-- TASK --
Read through the lines below for the string "issues" and copy each one that has it.

******

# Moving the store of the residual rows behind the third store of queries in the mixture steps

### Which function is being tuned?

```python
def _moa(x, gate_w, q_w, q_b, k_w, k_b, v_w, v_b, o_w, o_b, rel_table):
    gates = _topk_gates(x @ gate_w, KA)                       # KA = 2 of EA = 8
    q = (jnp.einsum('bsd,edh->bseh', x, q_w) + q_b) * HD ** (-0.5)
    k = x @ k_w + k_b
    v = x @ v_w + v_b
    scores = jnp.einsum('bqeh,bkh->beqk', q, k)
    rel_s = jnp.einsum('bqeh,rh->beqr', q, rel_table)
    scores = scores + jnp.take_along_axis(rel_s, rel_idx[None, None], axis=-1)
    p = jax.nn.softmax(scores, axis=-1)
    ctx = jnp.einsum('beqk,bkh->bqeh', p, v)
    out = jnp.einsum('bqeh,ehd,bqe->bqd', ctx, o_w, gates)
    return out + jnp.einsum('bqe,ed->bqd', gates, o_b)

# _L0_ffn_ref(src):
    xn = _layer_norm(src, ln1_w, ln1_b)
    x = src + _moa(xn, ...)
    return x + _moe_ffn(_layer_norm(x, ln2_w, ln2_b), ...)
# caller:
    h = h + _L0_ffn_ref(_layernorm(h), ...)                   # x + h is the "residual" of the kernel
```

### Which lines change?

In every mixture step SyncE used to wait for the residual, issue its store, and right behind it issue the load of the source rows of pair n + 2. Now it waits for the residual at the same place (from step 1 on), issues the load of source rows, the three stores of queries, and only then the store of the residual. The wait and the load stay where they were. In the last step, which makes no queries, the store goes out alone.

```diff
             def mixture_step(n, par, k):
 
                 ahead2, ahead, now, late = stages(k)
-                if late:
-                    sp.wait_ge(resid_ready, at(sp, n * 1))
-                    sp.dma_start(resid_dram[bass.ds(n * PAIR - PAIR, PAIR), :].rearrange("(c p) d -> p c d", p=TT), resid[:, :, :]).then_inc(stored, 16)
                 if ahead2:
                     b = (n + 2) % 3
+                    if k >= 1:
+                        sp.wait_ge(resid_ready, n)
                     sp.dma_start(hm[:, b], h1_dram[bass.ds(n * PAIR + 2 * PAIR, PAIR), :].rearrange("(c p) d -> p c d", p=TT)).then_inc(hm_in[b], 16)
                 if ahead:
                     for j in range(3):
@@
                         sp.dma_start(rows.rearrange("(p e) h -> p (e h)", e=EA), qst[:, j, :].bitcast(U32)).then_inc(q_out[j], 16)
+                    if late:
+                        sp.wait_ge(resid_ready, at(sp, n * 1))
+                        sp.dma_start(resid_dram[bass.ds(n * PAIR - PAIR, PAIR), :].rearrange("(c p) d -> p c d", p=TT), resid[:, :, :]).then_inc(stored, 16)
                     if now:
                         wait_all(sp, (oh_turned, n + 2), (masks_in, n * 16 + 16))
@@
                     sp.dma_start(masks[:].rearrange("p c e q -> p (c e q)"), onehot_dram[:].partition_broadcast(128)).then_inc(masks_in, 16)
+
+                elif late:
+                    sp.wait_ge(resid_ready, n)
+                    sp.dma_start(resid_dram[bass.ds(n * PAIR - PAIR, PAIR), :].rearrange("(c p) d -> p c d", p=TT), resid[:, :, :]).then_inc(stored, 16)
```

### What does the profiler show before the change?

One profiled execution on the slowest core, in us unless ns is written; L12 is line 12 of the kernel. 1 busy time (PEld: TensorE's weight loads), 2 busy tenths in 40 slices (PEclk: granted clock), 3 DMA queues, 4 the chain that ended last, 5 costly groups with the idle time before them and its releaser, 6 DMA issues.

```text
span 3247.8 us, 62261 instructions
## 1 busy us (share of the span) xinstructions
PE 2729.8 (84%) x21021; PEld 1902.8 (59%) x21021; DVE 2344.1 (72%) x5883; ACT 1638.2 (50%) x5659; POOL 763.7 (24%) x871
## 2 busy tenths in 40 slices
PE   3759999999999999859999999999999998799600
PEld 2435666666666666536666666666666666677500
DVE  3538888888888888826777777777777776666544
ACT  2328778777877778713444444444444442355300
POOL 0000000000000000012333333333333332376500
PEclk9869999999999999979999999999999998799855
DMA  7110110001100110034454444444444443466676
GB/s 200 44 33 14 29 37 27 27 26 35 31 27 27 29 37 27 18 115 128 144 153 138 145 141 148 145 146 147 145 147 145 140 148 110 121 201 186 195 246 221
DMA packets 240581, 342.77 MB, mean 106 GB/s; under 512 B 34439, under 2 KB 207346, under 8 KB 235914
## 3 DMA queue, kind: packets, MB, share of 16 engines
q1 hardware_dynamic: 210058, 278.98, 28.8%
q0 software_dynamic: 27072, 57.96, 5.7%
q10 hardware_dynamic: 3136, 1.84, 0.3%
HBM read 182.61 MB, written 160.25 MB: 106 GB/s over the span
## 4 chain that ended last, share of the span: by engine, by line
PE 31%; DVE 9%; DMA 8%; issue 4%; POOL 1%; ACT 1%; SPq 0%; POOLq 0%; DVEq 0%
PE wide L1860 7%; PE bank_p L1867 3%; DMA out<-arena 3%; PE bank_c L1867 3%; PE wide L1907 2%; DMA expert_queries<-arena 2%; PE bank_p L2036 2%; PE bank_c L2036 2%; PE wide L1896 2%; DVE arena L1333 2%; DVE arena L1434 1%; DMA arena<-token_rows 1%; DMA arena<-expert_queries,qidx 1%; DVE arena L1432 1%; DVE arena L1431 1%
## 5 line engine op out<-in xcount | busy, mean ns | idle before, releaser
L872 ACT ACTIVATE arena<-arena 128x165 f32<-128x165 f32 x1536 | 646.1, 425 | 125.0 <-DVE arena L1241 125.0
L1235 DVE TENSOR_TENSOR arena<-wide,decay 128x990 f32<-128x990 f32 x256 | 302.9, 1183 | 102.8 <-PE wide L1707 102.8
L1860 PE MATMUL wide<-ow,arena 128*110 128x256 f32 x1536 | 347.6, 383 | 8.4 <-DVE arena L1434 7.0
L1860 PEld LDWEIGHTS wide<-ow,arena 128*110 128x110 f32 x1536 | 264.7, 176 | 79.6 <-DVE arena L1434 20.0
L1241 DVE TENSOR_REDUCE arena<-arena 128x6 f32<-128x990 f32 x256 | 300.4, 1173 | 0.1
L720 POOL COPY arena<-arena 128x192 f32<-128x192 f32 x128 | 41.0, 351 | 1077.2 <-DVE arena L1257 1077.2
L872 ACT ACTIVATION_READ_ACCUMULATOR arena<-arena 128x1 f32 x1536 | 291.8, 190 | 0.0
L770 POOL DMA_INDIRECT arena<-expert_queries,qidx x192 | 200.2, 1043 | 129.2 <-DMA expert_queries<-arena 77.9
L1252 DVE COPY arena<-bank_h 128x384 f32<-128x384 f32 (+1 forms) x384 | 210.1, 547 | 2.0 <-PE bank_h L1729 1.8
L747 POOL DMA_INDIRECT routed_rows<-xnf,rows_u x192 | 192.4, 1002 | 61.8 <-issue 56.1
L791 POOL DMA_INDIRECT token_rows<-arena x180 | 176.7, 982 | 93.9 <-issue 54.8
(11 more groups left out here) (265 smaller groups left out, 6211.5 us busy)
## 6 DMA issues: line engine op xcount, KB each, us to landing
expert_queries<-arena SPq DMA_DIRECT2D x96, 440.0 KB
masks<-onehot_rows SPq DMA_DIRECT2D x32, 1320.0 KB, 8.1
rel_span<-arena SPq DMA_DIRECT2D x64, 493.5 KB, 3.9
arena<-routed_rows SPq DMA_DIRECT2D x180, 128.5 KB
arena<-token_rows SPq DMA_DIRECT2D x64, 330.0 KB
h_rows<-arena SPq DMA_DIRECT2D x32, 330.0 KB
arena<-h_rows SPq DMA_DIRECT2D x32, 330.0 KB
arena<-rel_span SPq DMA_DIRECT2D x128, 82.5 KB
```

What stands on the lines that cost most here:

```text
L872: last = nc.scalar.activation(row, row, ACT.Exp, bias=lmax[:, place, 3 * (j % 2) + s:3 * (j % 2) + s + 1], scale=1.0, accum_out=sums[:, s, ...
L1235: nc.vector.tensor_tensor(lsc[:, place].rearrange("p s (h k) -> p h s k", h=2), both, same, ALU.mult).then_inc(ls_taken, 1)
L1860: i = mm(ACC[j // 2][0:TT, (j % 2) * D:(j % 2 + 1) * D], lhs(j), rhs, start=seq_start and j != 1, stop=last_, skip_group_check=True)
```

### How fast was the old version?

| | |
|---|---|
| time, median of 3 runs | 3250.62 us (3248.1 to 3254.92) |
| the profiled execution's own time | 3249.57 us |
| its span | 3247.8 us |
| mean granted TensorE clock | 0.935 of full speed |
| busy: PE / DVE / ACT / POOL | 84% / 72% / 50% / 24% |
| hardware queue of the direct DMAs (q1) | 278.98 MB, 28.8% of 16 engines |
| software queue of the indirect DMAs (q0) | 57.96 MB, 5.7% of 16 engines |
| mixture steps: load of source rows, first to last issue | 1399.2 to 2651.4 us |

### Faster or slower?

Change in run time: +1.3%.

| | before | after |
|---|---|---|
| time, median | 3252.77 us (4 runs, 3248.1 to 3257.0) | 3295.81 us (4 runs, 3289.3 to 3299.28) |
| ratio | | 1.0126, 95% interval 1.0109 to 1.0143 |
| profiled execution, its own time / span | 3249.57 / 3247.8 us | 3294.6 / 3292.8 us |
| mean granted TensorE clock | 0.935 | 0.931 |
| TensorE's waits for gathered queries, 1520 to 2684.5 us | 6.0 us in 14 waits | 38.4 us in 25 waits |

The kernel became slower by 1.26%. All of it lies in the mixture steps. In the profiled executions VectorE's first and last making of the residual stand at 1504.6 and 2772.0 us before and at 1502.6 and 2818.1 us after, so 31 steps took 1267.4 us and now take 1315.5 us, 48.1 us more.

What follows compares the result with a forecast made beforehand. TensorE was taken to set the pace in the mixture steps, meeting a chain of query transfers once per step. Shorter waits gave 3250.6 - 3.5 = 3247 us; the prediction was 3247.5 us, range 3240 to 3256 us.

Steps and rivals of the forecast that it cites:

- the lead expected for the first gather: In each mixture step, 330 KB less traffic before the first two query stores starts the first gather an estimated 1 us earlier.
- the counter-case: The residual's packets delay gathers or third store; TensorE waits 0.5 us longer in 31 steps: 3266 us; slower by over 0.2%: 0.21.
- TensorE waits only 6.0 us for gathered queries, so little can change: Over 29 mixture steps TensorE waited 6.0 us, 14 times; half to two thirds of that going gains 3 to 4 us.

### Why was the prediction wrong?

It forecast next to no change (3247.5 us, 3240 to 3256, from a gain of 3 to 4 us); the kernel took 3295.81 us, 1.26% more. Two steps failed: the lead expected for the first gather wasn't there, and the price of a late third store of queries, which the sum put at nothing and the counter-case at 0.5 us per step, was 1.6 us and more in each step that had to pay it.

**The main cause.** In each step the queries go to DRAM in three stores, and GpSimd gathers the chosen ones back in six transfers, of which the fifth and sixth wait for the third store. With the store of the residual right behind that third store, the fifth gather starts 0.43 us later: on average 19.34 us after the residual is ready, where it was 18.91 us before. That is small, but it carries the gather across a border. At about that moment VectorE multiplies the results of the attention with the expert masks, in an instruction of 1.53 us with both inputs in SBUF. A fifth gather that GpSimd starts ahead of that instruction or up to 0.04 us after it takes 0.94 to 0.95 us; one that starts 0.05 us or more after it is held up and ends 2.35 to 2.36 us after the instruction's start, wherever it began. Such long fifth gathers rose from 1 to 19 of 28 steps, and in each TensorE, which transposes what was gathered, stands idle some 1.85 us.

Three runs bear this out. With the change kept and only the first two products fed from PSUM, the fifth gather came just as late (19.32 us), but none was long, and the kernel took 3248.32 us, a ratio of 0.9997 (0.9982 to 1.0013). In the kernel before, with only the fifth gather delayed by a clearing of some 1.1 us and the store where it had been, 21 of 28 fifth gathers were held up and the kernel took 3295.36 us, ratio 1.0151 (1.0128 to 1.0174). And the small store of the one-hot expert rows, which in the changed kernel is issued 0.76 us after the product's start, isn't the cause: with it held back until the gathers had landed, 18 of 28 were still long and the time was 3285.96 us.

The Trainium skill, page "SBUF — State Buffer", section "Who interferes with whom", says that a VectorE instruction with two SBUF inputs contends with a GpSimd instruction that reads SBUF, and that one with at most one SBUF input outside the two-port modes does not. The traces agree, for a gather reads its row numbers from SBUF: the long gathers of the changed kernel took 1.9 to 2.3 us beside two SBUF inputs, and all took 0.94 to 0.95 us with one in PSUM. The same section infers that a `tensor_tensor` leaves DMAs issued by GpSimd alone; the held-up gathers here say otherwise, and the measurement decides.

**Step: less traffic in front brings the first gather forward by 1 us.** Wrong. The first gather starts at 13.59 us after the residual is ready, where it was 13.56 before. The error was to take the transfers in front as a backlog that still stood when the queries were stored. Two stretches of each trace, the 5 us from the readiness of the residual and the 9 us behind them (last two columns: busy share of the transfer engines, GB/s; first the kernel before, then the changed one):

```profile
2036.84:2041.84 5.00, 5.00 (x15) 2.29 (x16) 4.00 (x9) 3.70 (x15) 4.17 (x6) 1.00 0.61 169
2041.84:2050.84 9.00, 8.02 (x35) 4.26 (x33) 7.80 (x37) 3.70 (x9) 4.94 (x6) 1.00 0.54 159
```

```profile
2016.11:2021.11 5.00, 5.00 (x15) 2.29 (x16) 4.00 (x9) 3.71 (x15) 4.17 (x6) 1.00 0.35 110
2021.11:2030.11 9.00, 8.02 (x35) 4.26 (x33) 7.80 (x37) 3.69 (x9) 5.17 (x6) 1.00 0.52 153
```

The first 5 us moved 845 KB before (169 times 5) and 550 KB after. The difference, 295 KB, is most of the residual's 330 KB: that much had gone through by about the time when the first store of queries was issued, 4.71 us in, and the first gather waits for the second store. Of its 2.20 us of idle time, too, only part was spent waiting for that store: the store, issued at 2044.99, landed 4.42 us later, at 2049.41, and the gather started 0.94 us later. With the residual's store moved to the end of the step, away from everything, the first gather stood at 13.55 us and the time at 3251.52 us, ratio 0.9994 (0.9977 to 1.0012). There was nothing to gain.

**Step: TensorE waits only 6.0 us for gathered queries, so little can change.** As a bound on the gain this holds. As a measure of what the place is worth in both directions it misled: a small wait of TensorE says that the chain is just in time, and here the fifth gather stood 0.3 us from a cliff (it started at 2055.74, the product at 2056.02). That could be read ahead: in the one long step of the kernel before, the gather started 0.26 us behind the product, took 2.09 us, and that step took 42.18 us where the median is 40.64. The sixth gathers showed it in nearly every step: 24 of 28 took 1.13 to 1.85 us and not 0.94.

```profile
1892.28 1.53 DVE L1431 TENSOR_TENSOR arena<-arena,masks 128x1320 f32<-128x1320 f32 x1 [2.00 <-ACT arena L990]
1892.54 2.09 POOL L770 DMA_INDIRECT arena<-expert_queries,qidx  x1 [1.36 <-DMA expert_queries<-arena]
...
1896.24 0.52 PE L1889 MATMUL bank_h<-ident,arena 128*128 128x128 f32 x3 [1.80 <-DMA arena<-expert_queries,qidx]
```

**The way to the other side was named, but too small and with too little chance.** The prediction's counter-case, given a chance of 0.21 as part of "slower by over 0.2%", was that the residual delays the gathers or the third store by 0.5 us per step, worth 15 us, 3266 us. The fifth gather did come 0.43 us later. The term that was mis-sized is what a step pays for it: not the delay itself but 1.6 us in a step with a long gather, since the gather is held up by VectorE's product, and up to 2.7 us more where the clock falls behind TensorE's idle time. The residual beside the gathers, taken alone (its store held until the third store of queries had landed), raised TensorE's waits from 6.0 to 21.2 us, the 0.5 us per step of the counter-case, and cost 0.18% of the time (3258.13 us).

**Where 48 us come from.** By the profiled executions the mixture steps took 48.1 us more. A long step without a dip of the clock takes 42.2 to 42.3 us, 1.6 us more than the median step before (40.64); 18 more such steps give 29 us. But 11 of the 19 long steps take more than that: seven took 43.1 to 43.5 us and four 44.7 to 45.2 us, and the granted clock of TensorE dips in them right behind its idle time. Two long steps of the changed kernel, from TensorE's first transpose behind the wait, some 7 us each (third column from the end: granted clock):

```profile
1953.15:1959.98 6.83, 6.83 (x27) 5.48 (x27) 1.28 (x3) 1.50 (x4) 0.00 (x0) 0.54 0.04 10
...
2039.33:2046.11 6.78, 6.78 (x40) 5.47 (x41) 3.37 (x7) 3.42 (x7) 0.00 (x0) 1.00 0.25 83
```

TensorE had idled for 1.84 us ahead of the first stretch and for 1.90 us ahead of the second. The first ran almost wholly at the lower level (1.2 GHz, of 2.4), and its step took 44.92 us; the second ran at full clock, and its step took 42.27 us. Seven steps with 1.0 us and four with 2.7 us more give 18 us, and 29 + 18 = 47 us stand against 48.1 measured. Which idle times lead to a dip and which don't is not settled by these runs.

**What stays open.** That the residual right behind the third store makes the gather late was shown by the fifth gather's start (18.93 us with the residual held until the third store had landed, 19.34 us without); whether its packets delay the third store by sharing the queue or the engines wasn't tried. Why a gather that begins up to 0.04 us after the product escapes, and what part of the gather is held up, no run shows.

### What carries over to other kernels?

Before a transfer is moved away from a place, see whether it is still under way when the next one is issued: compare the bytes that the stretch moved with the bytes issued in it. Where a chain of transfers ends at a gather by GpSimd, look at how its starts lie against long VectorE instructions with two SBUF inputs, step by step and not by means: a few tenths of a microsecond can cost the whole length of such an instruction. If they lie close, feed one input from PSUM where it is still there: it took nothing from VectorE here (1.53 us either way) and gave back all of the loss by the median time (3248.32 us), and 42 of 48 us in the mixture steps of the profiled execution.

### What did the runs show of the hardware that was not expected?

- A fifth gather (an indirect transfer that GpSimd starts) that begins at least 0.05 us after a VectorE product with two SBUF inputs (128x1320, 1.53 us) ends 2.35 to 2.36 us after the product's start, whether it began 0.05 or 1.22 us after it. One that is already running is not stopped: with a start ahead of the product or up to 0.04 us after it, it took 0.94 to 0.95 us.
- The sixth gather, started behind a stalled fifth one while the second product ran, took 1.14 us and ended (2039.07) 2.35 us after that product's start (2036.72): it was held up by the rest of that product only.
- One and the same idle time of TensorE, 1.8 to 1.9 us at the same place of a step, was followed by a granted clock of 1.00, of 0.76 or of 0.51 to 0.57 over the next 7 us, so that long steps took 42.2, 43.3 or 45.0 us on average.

******

-- TASK SOLUTION --
In every mixture step SyncE used to wait for the residual, issue its store, and right behind it issue the load of the source rows of pair n + 2. Now it waits for the residual at the same place (from step 1 on), issues the load of source rows, the three stores of queries, and only then the store of the residual. The wait and the load stay where they were. In the last step, which makes no queries, the store goes out alone.
One profiled execution on the slowest core, in us unless ns is written; L12 is line 12 of the kernel. 1 busy time (PEld: TensorE's weight loads), 2 busy tenths in 40 slices (PEclk: granted clock), 3 DMA queues, 4 the chain that ended last, 5 costly groups with the idle time before them and its releaser, 6 DMA issues.
## 6 DMA issues: line engine op xcount, KB each, us to landing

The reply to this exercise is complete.